Supplied data:
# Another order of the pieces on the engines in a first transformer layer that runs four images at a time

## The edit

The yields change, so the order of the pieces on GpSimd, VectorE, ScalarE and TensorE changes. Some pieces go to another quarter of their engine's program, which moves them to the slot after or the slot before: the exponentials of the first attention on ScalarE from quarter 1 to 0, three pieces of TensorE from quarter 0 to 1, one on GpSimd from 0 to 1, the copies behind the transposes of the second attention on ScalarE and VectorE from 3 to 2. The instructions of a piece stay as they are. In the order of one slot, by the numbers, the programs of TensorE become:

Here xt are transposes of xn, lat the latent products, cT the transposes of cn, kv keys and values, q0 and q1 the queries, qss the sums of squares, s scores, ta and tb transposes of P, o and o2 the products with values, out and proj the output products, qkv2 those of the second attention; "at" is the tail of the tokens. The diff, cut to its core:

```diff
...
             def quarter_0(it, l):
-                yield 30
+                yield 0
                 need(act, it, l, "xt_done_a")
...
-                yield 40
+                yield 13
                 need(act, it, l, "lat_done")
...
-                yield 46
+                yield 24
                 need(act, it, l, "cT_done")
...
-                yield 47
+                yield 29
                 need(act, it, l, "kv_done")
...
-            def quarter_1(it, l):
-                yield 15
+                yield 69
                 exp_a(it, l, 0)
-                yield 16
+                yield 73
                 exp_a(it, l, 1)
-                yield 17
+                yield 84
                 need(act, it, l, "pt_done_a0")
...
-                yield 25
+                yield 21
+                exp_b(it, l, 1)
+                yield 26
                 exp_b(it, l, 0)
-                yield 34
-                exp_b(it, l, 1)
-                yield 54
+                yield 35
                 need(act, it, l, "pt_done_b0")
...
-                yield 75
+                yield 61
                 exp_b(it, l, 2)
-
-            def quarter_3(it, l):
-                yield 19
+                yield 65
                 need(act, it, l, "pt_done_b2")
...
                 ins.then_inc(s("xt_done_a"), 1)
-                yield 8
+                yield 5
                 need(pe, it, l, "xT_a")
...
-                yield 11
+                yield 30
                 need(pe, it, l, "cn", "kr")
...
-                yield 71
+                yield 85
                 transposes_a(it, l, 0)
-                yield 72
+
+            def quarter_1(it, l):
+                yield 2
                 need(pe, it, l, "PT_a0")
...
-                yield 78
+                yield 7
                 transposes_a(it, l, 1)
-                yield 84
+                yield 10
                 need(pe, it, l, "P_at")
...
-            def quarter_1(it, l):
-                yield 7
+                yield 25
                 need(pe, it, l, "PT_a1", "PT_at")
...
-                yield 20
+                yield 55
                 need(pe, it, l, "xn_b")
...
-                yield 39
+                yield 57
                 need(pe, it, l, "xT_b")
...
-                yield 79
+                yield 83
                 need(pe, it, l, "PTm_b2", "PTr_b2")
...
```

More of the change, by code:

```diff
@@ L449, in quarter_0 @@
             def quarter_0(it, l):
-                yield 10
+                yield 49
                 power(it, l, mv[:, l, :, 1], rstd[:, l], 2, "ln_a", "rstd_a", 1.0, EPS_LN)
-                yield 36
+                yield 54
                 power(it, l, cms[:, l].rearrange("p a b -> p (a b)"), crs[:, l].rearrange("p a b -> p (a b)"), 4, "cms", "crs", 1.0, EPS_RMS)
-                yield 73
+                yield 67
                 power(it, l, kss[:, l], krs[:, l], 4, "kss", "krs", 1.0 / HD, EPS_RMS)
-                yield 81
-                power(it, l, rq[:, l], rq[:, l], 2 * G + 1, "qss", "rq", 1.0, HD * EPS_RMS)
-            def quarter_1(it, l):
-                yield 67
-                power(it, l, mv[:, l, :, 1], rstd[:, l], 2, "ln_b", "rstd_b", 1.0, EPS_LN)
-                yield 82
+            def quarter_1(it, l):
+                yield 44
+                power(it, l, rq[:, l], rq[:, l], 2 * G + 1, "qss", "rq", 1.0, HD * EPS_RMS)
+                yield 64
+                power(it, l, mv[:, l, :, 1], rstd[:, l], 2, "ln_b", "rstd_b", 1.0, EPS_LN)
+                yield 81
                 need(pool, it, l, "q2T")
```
...
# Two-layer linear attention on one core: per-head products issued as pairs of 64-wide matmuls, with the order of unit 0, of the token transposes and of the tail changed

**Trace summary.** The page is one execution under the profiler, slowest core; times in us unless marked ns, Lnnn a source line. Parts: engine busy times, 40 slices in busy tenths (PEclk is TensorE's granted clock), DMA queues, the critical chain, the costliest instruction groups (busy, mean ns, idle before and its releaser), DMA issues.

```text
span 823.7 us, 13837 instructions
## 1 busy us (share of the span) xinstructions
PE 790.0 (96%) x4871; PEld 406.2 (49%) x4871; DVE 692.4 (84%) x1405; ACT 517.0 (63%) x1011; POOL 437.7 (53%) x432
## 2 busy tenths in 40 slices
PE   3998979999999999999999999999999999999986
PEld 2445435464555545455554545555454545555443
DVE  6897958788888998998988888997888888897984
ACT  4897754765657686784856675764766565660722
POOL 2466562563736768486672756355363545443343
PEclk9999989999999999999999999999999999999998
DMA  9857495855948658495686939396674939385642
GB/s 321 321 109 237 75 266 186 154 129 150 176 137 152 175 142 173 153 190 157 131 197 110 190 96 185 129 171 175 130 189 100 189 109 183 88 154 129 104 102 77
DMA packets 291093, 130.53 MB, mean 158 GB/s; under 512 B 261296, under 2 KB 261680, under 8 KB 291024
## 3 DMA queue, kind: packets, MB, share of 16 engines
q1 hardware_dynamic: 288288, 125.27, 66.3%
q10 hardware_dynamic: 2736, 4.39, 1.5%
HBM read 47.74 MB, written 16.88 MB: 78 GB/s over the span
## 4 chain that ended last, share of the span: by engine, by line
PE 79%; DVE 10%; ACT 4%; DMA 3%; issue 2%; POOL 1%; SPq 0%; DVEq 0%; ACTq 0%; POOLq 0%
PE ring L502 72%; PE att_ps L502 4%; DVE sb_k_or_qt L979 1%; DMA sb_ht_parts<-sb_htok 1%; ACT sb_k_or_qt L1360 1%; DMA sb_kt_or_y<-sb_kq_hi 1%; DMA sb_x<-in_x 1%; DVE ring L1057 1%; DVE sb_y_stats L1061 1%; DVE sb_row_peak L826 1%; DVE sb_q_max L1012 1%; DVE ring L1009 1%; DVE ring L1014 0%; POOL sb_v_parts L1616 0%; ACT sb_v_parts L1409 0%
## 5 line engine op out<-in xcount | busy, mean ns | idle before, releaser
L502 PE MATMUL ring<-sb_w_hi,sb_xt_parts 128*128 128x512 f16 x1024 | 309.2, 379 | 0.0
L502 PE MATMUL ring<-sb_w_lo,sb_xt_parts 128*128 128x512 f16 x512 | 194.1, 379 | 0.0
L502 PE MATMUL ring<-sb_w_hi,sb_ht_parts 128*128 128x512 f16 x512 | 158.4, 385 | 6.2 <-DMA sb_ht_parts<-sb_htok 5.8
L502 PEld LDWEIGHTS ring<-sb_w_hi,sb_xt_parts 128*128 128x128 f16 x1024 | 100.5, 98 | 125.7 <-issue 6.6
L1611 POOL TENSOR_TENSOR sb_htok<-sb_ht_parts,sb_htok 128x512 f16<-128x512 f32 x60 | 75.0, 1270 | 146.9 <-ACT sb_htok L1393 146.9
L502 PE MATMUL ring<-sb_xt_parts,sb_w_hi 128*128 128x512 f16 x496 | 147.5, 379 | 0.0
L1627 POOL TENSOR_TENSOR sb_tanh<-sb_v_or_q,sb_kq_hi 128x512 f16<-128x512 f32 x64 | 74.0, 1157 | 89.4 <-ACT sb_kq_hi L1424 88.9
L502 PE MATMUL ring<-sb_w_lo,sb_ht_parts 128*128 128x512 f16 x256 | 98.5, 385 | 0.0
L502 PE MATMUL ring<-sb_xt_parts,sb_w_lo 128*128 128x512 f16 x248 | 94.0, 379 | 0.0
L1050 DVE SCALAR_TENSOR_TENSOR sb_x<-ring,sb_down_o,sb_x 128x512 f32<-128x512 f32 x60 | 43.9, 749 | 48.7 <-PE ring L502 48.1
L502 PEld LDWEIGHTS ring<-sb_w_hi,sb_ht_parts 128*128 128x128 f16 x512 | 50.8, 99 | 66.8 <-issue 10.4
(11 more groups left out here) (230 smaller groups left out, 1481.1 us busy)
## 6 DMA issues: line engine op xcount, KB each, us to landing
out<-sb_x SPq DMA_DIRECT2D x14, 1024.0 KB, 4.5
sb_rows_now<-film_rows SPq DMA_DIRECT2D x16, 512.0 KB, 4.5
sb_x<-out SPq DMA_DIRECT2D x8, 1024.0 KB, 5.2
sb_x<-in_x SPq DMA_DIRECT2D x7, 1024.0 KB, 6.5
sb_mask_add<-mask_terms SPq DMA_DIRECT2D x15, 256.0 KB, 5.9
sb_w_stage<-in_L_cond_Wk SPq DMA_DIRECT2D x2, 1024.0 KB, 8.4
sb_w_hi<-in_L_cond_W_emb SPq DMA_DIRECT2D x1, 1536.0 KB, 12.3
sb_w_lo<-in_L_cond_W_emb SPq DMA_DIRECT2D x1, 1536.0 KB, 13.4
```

Goal of the exercise: Look above for the line containing "# Another order". Output from there through the line containing "## The edit", exactly and inclusively.

Final answer:
# Another order of the pieces on the engines in a first transformer layer that runs four images at a time

## The edit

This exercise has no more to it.